Redis Streams-based queue. Durable, supports multiple workers, and survives process restarts.

Install the extra:

pip install agents-gateway[redis]

Configure via gateway.yaml:

queue:
  backend: redis
  redis_url: "redis://localhost:6379/0"
  stream_key: "agent_gateway:executions"
  consumer_group: "workers"

Or configure fluently:

gw.use_redis_queue(
    url="redis://localhost:6379/0",
    stream_key="agent_gateway:executions",
    consumer_group="workers",
)

RabbitMQ

AMQP durable queue.
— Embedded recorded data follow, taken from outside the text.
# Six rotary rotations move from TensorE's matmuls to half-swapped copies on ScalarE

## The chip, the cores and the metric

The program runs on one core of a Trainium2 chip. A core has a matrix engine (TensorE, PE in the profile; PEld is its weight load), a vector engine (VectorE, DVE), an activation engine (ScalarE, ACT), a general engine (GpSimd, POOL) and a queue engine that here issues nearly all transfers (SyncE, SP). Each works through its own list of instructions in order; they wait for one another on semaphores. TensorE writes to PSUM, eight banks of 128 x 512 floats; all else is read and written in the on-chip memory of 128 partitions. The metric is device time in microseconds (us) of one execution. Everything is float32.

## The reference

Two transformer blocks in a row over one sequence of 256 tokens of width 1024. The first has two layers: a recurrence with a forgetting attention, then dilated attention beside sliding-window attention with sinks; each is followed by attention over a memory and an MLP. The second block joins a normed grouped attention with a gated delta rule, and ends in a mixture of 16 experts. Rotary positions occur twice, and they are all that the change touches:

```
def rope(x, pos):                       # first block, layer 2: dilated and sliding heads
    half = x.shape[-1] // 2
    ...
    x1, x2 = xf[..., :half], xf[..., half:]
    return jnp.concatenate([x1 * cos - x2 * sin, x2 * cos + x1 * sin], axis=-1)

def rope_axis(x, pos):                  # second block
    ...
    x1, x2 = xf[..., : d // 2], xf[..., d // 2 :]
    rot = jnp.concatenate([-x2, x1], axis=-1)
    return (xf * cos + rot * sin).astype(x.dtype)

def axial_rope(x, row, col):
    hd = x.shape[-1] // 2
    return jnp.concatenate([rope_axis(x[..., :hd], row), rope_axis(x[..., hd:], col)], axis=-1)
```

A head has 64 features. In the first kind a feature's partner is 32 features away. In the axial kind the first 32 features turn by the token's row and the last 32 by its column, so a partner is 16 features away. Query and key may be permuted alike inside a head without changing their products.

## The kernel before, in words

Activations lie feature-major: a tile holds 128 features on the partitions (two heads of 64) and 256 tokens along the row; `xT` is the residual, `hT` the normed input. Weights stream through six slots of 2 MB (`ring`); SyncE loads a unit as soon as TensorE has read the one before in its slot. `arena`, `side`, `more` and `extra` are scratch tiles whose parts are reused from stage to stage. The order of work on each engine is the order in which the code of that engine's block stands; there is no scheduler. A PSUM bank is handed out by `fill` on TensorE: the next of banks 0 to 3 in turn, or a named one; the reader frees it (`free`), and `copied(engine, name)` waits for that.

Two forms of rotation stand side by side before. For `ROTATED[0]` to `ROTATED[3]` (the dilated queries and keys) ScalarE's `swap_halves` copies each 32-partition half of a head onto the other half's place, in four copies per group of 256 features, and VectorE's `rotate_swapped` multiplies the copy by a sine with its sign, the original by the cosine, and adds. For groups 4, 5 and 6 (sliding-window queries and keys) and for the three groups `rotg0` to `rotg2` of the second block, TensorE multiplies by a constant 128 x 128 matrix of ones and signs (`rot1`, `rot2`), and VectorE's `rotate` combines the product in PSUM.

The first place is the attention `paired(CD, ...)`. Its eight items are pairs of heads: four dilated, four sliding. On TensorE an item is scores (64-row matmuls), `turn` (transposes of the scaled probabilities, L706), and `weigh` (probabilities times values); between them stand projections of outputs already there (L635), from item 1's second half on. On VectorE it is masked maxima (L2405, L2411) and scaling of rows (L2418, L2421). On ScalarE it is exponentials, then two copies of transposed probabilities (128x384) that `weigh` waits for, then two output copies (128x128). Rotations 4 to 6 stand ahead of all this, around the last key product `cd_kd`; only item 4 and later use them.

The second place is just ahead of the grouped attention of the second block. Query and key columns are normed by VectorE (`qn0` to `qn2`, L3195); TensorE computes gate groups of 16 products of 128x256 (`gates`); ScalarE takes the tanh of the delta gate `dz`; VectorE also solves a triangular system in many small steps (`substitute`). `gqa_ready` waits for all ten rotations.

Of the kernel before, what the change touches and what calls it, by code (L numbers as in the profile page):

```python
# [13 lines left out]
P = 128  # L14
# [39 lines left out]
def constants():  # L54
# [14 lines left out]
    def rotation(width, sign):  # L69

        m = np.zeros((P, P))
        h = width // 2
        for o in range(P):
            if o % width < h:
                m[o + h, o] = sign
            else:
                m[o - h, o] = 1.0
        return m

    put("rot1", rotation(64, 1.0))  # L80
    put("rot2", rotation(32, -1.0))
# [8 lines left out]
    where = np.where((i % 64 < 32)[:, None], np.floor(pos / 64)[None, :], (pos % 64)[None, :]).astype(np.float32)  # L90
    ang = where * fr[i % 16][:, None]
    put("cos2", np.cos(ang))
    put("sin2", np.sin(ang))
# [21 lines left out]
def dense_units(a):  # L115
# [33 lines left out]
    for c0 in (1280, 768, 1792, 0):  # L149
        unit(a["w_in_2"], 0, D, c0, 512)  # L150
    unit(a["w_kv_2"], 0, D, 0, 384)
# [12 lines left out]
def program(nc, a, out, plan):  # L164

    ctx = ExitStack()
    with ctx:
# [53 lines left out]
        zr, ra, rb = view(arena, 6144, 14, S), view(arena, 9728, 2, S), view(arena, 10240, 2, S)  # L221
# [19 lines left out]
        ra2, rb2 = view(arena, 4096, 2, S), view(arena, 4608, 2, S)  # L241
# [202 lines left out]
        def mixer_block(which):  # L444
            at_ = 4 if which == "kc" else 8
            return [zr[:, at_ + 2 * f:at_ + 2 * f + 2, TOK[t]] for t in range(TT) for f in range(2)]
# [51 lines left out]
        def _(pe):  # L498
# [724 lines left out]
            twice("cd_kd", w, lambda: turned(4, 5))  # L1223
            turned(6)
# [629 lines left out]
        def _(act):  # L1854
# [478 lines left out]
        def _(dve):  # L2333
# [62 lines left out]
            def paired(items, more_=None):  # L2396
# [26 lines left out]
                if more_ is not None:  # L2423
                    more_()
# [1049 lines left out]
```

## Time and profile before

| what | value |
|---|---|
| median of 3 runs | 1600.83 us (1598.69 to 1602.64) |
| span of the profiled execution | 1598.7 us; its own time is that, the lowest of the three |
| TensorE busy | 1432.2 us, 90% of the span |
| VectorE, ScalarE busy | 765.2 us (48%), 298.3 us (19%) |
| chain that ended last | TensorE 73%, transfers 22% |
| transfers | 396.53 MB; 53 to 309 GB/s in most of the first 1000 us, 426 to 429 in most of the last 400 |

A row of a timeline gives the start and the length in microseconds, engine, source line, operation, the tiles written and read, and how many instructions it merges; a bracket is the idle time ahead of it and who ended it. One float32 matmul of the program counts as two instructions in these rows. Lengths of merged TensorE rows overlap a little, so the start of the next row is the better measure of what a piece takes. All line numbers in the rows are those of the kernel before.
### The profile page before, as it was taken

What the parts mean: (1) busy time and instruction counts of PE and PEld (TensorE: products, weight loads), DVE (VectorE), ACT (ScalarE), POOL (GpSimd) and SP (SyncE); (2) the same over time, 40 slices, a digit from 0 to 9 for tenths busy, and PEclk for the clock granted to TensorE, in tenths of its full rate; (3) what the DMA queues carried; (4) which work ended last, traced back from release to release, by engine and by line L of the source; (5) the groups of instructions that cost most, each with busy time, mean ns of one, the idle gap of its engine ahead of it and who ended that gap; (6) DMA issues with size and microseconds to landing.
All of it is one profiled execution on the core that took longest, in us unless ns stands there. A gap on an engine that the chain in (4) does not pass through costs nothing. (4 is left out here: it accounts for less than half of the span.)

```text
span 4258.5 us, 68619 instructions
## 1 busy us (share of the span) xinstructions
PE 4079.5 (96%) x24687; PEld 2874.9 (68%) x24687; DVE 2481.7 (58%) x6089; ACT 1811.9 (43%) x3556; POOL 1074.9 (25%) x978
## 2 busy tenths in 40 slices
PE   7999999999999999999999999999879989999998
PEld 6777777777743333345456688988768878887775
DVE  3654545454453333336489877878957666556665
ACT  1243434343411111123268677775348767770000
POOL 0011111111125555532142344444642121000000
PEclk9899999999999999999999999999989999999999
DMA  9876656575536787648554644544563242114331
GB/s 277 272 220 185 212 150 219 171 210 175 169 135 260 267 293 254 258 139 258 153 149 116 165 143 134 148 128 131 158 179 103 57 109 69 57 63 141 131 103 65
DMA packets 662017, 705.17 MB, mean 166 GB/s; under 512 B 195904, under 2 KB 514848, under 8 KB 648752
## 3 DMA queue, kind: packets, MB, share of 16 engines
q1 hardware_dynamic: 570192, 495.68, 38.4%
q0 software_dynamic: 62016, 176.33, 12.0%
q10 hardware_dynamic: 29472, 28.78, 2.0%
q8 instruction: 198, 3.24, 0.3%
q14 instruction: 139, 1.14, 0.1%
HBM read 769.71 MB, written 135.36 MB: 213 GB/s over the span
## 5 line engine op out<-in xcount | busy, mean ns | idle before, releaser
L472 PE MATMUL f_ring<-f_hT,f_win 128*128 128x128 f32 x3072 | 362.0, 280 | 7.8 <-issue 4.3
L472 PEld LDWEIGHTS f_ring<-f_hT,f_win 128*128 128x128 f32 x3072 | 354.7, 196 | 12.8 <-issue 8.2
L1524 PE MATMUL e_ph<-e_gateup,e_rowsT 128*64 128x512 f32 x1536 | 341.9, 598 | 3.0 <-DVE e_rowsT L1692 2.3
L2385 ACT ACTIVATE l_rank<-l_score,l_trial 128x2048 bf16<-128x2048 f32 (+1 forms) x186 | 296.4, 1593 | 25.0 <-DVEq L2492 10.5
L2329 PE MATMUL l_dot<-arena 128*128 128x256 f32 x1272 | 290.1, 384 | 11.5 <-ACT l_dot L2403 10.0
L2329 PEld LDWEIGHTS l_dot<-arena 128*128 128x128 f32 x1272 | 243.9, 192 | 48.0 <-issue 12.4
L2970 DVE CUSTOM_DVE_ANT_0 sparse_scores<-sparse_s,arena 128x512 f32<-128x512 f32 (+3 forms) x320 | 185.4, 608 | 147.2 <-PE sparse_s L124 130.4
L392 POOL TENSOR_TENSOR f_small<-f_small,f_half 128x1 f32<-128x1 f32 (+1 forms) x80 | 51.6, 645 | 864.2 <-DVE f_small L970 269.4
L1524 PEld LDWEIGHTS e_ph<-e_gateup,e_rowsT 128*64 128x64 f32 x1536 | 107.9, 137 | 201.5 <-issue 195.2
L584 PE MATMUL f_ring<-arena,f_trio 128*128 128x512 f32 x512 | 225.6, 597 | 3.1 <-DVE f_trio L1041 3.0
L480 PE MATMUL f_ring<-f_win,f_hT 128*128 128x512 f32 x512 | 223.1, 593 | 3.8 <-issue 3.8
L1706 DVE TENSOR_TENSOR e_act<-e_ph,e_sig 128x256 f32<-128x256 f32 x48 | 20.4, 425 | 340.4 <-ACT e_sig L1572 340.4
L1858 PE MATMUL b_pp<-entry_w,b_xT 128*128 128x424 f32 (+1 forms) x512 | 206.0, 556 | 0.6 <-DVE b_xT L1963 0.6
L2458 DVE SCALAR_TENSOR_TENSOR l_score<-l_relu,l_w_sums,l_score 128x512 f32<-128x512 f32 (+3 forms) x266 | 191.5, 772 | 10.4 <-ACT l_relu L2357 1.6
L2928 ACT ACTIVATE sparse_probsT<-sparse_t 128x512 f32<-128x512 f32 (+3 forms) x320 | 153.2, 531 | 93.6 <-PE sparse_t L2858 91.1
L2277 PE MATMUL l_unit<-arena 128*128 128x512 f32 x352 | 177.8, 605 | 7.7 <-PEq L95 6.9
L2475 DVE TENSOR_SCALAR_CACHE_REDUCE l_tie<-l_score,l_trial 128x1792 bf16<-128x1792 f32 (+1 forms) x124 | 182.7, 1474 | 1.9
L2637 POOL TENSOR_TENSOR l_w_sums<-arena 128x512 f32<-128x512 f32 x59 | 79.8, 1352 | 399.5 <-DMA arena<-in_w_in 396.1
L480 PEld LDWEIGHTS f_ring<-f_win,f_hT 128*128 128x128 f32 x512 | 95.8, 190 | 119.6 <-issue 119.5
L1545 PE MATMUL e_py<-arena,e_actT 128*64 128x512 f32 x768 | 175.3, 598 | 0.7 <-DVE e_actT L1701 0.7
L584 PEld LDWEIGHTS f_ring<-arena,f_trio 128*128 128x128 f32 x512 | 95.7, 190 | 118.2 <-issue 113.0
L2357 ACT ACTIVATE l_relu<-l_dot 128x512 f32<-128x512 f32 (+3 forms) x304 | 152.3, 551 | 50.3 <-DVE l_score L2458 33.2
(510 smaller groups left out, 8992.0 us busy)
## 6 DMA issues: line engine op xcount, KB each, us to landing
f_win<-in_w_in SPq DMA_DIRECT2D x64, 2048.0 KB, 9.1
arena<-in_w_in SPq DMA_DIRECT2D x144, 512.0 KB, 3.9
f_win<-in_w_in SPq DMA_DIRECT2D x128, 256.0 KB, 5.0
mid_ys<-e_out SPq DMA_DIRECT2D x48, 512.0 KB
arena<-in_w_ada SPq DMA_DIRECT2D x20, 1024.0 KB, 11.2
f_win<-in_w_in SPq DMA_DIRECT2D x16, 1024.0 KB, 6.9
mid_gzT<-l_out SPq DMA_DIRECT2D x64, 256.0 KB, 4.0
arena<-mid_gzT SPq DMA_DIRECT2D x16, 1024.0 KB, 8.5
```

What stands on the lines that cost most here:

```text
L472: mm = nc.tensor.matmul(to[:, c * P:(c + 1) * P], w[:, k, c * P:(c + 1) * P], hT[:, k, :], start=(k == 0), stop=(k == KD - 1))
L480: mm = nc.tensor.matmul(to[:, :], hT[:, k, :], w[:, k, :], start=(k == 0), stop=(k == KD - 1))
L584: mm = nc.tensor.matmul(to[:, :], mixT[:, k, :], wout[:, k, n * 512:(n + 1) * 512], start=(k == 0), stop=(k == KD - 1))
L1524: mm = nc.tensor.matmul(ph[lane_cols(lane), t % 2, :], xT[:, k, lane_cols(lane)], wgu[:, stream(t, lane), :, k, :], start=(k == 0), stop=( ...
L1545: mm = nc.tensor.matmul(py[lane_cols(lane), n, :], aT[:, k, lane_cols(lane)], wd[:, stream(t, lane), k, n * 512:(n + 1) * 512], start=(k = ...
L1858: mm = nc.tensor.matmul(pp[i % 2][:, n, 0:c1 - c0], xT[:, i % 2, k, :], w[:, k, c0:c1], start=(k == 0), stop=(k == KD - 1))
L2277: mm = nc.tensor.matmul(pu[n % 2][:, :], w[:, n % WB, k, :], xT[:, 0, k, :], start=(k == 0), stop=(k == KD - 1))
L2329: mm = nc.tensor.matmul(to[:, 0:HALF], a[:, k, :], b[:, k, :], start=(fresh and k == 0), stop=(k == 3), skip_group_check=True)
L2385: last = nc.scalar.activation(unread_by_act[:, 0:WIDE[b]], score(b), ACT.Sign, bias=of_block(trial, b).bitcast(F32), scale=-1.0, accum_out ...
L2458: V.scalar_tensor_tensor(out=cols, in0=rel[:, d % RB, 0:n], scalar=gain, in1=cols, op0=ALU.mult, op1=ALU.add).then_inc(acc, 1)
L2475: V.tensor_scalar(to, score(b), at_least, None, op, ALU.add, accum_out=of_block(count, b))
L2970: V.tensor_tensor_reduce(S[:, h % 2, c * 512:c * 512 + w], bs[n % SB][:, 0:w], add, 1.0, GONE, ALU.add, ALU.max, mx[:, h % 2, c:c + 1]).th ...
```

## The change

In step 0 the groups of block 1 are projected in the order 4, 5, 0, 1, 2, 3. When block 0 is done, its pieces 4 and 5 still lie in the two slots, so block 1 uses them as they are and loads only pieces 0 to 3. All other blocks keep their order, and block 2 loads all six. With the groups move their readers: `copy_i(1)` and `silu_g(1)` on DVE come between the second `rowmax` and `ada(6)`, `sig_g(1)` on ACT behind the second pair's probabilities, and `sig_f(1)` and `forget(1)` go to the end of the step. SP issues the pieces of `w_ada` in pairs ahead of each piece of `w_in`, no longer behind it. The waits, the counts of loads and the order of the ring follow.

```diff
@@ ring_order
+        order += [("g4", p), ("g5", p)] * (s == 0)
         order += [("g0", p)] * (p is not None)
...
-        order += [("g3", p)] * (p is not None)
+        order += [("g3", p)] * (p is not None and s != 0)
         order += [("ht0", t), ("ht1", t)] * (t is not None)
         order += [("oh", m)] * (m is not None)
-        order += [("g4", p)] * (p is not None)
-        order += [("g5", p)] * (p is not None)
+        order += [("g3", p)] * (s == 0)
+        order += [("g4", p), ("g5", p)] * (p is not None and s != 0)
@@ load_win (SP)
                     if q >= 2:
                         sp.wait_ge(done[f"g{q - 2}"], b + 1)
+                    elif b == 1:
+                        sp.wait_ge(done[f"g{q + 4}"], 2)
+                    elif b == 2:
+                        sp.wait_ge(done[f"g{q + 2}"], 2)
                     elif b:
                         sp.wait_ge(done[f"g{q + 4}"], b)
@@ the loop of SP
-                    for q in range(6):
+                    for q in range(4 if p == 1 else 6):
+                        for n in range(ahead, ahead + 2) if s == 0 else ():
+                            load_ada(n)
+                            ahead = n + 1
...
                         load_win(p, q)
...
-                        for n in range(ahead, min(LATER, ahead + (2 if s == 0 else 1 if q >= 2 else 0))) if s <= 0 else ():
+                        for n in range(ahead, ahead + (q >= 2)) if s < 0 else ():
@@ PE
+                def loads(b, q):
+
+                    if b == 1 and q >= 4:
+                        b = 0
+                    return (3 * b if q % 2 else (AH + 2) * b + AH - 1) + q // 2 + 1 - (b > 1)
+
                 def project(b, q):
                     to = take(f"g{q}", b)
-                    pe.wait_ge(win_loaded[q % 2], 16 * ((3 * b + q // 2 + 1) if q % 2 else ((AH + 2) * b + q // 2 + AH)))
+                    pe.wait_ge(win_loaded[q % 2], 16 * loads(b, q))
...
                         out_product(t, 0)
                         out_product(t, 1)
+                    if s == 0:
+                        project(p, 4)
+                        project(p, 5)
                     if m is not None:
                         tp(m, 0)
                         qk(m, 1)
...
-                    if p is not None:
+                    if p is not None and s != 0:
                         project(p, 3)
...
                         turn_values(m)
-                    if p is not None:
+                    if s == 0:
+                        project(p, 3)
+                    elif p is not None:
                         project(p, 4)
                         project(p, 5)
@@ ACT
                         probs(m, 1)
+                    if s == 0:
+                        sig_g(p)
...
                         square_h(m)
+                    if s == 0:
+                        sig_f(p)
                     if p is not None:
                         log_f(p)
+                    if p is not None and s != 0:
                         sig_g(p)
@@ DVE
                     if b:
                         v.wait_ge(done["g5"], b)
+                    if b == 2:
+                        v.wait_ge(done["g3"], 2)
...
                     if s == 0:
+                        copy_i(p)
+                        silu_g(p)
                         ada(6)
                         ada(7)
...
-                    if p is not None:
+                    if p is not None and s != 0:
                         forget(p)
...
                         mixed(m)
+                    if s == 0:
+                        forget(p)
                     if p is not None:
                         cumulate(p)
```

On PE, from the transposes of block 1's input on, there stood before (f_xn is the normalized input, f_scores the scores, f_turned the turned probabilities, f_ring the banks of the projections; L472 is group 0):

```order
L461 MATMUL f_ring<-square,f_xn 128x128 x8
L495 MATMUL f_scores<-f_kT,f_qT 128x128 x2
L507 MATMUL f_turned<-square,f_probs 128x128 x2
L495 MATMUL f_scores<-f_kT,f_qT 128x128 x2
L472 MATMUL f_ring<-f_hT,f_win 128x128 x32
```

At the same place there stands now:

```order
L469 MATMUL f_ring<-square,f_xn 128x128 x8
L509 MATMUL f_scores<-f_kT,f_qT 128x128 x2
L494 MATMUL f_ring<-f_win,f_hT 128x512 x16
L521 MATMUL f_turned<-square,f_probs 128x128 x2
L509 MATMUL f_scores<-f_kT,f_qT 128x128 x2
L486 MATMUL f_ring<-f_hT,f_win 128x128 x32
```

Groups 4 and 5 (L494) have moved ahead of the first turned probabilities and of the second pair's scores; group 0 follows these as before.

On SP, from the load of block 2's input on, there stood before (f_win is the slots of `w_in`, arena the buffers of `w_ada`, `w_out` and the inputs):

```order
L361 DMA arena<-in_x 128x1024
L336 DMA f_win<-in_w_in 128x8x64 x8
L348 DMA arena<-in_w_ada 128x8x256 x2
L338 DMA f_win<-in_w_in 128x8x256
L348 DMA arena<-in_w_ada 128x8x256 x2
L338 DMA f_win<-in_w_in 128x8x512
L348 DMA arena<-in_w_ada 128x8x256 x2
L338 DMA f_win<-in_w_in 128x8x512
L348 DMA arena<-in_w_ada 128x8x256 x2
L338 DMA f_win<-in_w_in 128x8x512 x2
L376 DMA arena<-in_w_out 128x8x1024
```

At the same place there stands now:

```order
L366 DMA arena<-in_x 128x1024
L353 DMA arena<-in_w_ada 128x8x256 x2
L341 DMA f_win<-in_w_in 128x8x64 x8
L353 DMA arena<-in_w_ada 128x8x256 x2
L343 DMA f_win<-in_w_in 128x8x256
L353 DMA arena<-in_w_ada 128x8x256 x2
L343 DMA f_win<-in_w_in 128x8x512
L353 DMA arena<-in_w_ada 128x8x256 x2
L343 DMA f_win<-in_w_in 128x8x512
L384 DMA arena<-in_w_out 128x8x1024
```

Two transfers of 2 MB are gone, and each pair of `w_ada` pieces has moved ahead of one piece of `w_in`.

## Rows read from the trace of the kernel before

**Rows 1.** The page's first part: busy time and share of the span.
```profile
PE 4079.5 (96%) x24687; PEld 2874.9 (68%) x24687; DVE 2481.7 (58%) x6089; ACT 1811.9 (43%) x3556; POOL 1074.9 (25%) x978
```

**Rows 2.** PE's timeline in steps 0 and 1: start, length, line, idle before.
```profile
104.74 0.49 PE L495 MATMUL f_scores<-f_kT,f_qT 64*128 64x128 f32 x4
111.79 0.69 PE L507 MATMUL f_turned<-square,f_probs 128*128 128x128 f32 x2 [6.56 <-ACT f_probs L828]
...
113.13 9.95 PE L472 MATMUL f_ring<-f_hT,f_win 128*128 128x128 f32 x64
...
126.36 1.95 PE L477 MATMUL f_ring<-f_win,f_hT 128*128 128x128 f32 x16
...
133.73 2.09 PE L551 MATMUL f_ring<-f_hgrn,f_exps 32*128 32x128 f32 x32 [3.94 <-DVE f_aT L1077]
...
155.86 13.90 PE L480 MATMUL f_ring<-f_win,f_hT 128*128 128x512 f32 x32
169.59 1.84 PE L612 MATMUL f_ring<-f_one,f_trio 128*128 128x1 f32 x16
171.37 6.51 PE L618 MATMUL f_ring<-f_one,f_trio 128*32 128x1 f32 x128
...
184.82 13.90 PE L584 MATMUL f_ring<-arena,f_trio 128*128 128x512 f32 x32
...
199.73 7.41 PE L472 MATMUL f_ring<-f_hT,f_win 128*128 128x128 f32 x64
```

Messages survive broker restarts when the queue is declared durable (the default).

Install the extra:

pip install agents-gateway[rabbitmq]

Configure via gateway.yaml:

queue:
  backend: rabbitmq
  rabbitmq_url: "amqp://user:pass@localhost/"
  queue_name: "agent_gateway"

Or configure fluently:

gw.use_rabbitmq_queue(
    url="amqp://user:pass@localhost/",
    queue_name="agent_gateway",
)

Worker Configuration

queue:
  workers: 4
  max_retries: 3
  visibility_timeout_s: 300
  drain_timeout_s: 30
Setting Default Description
workers 4 Number of concurrent worker coroutines
max_retries 3 Times a job is retried before being marked failed
visibility_timeout_s 300 Seconds a job is hidden from other workers while being processed
drain_timeout_s 30 Seconds to wait for in-flight jobs to finish during shutdown

Worker-Only Mode

In a multi-process deployment you may want dedicated worker processes that consume the queue without exposing an HTTP server:

agents-gateway serve --worker-only

This starts the queue workers and scheduler (if enabled) but does not bind to a port. Run this alongside your normal Gateway instances to scale processing independently from the API layer.


Polling for Results

GET /v1/executions/{execution_id}

Response fields:

{
  "execution_id": "exec_01abc...",
  "agent": "research-agent",
  "status": "completed",
  "created_at": "2025-10-01T09:00:00Z",
  "completed_at": "2025-10-01T09:00:45Z",
  "output": "..."
}

Possible status values: queued, running, completed, failed, cancelled.


Cancellation

Cancel a queued or running execution via the API:

POST /v1/executions/{execution_id}/cancel

Or in code:

await gw.cancel_execution("exec_01abc...")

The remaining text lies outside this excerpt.